Being emotionally dead was a serious condition. She needed to replenish the energy she was at a loss to explain how it got away from her. ‘I can break you.’
She knew that her dependency on him had to be seen as an addiction, ‘Dianne’s’ addiction. She slid into the hot water, a rag doll, her features out of focus in the mirror, far away from her conscious being. She closed her eyes as if to brace herself from a fall. To reach the green fields, the other side of the mountain, you had to climb hills. All of life is drama and drama is a painful way of learning, Dianne and you are slowly becoming a master at that. Even when he wasn’t there in the house with her, she could hear him breathing down her neck, stalking her as if she was prey, carrion, talking to her as if she blind. It was too late for her to learn how to look after herself. She had to be joined to another soul to feel strangely creative. That was part of her generation’s Iifestyle.
‘I can’t be held responsible for your behaviour, Dianne. You’re behaving like a child, talking like one, acting like one. Does that make you feel brave, standing up to me?’
Tea, a private affair for her, always helped to put everything away, to shut the face of her depression up as far as humanly possible. In a time capsule it had more perspective. She could let go of the song of the wind in her hair and him trailing markers of black lines wherever he went and beneath the highs of that surface (of those lines) laid alarm, still waters, the intertwined remains of a girl. She would leave the bag in a mug, pour boiling water over the teabag and leave it for a few minutes so that the flavour of the tea could strengthen. For her ‘going out, flying away for the evening or afternoon’ face she would stand in the bathroom curling her eyelashes making Hollywood-lashes, applying lipstick, rouge, scent and powder but for now she relaxed and opened the hot water tap again.
She noticed her hands couldn’t stop shaking. She focused all her attention on them and willed it to stop while recalling the previous day’s conversation.
‘You’re late. Where were you?’
‘I was out walking.’
‘No, I’m not.’
‘So, you feel you don’t have to explain yourself to me.’

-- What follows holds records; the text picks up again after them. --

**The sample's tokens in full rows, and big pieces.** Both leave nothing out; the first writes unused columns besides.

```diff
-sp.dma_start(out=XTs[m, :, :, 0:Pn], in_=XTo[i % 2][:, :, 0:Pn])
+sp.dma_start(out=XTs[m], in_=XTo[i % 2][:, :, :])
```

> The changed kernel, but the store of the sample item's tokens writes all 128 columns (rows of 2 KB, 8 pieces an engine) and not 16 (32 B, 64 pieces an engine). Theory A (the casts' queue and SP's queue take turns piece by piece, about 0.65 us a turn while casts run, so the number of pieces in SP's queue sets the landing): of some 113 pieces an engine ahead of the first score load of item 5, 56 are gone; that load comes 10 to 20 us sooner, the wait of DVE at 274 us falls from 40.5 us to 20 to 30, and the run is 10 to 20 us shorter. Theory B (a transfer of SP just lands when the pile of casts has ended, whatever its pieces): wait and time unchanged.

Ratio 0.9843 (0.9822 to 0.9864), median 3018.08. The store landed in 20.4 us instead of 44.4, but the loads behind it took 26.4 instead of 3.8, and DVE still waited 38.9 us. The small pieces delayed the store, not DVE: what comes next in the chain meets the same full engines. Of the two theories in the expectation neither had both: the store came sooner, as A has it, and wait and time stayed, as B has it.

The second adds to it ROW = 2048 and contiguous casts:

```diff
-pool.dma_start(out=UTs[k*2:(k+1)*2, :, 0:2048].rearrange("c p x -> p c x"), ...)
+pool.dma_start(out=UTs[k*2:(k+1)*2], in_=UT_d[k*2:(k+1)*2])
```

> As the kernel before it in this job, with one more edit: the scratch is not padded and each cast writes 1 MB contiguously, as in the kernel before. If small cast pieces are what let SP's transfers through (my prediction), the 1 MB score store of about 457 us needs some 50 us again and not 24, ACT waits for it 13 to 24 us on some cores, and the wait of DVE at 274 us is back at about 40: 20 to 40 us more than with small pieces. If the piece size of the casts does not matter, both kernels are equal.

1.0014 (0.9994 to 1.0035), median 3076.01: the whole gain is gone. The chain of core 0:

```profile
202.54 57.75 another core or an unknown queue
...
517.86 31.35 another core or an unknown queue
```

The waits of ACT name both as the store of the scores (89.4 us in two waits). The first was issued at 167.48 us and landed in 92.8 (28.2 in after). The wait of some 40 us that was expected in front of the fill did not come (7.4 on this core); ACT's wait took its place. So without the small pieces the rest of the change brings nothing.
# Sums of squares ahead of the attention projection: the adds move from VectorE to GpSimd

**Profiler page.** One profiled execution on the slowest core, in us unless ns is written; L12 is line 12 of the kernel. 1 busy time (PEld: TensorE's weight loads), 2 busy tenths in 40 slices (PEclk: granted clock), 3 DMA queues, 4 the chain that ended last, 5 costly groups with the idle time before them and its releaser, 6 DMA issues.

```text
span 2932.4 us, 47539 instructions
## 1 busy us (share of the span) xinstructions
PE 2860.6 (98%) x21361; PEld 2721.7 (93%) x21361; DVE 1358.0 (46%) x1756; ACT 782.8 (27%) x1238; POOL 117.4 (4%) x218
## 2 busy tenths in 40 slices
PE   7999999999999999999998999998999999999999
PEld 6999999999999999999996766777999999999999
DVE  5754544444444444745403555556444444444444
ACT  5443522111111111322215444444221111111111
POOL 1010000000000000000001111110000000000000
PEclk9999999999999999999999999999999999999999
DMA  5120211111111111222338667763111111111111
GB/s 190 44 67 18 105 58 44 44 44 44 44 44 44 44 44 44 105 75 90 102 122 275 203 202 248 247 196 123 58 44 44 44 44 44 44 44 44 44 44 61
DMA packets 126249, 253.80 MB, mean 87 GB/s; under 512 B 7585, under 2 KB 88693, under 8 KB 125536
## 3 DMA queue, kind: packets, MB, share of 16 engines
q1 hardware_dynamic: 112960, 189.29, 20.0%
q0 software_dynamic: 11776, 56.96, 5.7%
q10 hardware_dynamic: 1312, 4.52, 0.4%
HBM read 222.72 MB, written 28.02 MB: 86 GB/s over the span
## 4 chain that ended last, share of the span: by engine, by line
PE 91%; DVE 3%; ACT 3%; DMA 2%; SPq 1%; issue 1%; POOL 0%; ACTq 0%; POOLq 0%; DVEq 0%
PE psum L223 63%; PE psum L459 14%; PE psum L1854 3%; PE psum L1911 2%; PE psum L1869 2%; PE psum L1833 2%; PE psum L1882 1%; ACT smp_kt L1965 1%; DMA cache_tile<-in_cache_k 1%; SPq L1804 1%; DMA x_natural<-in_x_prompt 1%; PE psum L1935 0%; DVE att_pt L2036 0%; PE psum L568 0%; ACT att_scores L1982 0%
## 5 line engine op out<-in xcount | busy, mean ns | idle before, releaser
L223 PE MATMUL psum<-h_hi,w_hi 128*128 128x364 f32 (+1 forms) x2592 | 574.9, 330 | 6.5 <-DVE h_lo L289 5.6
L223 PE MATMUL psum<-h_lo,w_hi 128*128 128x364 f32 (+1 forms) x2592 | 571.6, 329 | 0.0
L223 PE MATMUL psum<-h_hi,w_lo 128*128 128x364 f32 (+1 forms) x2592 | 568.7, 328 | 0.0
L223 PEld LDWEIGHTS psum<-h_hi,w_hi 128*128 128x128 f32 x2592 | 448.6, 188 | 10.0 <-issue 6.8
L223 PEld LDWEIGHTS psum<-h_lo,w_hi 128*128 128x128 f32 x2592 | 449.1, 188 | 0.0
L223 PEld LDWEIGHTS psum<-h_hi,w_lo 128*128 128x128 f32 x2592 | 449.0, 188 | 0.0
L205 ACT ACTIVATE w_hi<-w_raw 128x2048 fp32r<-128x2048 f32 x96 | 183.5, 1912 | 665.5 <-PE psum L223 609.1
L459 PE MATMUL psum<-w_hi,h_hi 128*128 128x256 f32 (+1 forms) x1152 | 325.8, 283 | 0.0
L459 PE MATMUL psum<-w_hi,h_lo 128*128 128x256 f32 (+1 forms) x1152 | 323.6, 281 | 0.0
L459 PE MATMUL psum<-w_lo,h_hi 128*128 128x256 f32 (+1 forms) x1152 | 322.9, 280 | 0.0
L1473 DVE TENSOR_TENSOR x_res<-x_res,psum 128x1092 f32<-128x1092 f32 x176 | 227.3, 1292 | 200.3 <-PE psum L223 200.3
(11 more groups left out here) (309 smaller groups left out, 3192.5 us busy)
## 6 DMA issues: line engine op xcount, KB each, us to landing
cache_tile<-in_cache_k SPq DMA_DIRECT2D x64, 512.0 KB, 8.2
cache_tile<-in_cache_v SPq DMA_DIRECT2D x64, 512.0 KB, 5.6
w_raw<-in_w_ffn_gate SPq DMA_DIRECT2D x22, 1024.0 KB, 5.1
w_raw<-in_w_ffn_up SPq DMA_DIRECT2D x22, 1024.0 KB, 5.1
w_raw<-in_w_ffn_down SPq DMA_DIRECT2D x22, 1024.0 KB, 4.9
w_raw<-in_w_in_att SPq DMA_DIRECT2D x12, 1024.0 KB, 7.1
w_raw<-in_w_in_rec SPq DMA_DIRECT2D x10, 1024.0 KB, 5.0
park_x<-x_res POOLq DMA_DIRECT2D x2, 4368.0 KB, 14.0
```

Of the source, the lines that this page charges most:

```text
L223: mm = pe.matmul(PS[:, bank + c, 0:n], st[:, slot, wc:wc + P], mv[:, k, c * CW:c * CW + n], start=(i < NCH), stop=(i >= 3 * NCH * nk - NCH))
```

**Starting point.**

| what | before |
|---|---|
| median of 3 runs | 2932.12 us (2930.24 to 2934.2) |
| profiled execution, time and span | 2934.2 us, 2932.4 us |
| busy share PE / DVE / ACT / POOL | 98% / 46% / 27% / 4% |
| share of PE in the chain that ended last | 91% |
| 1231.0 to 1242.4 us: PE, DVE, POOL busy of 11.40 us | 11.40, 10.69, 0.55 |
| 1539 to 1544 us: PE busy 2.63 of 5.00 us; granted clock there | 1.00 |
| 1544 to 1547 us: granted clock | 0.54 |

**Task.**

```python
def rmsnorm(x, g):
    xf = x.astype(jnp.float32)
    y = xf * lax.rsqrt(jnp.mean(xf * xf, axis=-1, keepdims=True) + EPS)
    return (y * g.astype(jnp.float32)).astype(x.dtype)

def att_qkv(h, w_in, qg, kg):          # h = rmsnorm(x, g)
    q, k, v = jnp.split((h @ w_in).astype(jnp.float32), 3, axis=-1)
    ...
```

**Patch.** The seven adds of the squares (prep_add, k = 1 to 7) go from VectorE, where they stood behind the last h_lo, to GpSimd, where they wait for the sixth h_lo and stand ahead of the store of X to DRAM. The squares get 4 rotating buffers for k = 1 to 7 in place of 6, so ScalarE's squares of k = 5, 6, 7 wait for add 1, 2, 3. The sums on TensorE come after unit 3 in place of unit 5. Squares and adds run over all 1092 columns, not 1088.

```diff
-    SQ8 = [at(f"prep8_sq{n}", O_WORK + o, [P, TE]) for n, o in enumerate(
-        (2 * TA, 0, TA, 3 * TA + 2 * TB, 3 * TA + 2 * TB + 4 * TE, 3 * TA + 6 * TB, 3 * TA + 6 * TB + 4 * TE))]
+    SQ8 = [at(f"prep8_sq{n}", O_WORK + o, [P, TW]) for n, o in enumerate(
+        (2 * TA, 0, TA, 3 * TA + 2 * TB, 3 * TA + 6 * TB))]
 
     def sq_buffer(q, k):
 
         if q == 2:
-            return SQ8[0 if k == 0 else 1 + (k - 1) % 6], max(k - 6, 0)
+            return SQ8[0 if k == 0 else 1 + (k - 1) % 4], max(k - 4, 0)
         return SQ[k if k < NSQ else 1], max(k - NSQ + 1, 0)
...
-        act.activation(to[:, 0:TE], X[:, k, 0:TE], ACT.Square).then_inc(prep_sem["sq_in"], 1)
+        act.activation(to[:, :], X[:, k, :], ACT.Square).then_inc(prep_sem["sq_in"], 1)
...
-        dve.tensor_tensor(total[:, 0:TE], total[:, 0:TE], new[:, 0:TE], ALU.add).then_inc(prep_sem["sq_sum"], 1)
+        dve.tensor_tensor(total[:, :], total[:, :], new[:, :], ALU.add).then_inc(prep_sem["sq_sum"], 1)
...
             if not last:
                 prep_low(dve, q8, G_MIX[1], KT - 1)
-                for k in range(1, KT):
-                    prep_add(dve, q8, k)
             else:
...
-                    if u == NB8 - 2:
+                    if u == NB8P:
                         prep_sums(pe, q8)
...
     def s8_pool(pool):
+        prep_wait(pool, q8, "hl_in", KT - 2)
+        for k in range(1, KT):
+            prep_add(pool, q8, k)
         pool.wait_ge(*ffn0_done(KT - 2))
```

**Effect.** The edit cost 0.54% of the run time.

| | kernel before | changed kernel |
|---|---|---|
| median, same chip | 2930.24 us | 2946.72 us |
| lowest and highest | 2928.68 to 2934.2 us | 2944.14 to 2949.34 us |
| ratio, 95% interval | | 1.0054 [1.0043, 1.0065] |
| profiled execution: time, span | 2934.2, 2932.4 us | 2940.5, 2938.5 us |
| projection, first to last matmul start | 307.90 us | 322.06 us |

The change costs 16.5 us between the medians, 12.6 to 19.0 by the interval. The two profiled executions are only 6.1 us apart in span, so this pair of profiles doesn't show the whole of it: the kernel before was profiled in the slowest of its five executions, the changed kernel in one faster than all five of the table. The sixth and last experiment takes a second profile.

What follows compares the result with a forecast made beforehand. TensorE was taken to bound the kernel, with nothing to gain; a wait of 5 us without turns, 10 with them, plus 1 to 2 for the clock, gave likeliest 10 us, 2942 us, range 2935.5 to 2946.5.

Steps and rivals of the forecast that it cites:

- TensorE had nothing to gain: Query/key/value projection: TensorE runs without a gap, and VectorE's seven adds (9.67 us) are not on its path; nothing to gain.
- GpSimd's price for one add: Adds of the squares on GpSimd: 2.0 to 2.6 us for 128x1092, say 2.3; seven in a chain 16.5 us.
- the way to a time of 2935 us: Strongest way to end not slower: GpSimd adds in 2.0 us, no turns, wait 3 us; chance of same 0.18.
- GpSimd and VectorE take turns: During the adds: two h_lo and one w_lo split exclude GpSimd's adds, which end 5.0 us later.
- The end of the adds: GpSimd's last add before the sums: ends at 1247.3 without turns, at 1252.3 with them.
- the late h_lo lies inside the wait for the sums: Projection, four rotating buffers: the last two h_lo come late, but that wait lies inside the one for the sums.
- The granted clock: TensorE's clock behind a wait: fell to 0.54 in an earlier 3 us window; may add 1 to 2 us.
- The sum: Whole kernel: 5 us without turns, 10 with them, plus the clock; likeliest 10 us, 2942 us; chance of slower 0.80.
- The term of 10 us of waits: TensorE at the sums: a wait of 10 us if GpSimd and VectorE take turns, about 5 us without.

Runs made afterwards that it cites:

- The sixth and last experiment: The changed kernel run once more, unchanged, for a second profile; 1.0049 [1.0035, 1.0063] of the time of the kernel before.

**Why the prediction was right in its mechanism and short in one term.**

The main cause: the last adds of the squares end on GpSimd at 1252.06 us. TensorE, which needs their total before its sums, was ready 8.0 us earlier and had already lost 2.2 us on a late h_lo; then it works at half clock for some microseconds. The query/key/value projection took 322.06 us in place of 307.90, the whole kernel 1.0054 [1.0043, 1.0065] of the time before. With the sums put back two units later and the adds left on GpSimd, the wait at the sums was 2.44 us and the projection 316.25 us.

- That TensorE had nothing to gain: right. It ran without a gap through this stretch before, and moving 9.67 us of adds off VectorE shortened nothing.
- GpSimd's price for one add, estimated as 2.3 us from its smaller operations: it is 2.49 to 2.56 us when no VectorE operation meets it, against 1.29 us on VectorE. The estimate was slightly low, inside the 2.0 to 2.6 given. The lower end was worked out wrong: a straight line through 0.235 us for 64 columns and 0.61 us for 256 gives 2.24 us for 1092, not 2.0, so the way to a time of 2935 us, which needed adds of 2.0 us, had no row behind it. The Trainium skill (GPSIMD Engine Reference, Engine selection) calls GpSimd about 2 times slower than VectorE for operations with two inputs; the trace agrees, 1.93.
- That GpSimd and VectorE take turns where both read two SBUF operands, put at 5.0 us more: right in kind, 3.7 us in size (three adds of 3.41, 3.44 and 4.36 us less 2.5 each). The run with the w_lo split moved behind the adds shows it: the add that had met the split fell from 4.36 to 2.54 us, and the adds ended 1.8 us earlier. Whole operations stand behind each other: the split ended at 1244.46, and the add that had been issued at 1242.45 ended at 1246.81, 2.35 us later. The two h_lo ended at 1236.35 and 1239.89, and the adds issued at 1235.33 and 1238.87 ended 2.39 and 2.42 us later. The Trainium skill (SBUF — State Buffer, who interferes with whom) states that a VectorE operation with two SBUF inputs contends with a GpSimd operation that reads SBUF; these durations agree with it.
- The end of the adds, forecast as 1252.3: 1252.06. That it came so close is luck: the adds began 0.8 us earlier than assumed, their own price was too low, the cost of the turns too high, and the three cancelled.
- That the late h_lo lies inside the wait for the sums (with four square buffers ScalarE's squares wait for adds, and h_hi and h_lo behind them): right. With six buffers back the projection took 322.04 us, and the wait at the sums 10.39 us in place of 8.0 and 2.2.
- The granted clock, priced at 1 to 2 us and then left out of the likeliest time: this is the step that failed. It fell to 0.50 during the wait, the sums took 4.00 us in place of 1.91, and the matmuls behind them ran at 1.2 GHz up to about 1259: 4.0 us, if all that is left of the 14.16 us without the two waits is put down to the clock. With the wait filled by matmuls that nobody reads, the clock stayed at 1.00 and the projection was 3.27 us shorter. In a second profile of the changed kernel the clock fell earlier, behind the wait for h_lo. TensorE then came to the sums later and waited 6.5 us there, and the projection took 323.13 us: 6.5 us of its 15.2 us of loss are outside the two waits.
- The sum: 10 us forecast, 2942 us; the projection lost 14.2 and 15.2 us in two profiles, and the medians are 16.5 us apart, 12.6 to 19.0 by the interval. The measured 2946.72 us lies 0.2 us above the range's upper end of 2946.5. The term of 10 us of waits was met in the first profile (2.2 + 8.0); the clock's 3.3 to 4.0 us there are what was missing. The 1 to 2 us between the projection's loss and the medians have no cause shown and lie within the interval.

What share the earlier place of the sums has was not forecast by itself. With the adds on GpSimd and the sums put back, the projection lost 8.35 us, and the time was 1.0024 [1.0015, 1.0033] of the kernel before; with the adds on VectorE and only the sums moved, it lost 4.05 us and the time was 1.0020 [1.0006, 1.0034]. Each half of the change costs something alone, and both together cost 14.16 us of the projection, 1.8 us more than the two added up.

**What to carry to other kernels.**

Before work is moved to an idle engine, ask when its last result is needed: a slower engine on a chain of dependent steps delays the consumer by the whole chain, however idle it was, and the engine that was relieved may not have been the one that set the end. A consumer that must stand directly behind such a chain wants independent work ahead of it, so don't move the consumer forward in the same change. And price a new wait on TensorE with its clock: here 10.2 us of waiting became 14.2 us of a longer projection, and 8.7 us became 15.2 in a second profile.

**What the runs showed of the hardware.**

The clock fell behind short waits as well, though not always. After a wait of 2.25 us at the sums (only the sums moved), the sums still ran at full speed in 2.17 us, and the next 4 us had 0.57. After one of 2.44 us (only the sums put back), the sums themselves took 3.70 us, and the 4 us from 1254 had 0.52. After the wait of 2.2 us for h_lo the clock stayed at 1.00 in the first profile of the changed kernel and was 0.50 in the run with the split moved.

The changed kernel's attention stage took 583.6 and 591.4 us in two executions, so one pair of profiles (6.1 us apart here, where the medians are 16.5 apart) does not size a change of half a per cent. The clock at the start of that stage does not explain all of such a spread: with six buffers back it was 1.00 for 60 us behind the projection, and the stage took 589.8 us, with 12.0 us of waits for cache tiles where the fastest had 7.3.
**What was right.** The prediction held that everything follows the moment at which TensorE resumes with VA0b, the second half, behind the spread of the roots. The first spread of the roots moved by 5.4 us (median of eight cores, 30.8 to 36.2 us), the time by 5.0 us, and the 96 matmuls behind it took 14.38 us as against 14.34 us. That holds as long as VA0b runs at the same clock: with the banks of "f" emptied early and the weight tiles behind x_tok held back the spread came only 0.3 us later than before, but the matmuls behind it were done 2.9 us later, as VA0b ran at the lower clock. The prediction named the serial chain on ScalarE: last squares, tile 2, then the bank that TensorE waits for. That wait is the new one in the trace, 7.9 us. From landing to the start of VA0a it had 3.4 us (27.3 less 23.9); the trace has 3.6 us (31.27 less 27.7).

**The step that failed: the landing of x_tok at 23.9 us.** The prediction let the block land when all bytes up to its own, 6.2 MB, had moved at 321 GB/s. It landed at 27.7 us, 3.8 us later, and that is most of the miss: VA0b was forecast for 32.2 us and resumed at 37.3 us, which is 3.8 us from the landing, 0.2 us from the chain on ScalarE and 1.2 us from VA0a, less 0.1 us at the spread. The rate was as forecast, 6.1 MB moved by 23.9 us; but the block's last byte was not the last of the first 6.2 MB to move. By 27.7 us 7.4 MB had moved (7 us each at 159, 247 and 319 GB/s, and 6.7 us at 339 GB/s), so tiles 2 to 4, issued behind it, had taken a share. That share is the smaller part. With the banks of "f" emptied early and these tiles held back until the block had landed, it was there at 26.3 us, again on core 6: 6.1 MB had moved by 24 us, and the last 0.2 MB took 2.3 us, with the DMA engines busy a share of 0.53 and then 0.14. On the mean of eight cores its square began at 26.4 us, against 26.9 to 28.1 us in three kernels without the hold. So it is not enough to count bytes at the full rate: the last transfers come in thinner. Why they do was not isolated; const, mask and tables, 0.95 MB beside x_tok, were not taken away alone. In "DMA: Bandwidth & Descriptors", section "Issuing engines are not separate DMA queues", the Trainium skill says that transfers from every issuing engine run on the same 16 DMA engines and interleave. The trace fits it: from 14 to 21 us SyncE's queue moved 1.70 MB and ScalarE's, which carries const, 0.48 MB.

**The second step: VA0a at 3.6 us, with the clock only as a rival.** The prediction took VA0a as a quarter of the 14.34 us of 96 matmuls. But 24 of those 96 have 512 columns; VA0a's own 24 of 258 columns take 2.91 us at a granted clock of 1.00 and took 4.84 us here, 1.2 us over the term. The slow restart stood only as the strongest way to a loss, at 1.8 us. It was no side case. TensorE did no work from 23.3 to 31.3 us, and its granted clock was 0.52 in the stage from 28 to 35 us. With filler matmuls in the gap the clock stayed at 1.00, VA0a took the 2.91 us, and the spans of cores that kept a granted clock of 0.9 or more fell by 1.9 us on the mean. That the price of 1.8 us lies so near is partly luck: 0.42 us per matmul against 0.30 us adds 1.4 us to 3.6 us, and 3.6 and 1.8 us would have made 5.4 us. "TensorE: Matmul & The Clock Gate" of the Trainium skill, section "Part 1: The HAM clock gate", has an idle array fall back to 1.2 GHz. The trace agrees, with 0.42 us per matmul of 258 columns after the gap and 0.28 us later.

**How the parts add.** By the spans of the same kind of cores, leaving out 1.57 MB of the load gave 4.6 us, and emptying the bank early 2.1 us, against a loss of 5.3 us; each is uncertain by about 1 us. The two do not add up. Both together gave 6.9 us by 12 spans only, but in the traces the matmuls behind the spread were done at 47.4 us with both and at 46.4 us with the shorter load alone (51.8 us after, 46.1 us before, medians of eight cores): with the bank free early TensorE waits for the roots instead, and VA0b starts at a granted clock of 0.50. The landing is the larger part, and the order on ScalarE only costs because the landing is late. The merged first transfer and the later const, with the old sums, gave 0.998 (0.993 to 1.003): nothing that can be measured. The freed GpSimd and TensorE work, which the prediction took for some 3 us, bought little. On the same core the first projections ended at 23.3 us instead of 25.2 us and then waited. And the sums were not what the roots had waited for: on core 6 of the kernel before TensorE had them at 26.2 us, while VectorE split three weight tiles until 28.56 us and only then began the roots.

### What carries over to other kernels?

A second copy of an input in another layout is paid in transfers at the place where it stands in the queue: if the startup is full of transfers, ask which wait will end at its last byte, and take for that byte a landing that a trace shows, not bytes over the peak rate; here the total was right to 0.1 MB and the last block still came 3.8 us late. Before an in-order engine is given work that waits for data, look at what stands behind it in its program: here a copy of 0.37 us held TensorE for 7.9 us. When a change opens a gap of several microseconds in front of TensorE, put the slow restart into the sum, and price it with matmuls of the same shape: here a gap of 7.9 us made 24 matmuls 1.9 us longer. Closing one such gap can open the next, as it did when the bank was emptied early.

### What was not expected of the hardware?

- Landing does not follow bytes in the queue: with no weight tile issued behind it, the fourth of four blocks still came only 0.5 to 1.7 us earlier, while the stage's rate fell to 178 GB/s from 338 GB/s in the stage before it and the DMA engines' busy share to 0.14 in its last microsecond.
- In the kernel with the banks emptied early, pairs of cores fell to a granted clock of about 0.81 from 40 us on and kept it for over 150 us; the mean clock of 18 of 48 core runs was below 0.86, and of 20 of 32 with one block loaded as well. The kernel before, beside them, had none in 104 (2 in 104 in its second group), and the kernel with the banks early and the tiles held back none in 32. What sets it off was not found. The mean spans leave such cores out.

‘You’re not giving me a chance to explain.’
‘I don’t think I want to listen to anything you have to say. I don’t want to have to listen to more of your lies.’
‘Do you have to be so cold?’
In her community a violent society meant a heightened sense of awareness of crime, criminals walking the street not a man raising his hand to a woman.
So she would continue to feel like a foreigner in their home (it was her home too, after all she was the one who kept the home fires burning), struggle against his fury even if it was futile. She packed away the empty bottles of wine where he would not find them and every evening she would compose herself before he came home. If she conceived, the child would be demanding but her splintered life would come full circle and her spiritual quest that had spread for most of her life out in front of her would come to an end, normality would reign. But would that be enough? She remembered the day at the beach, waves crashing over her head, bluish sky, while inside she felt miserable, homeless while the commodity of the sun burned up, leaving her a luminous falling angel.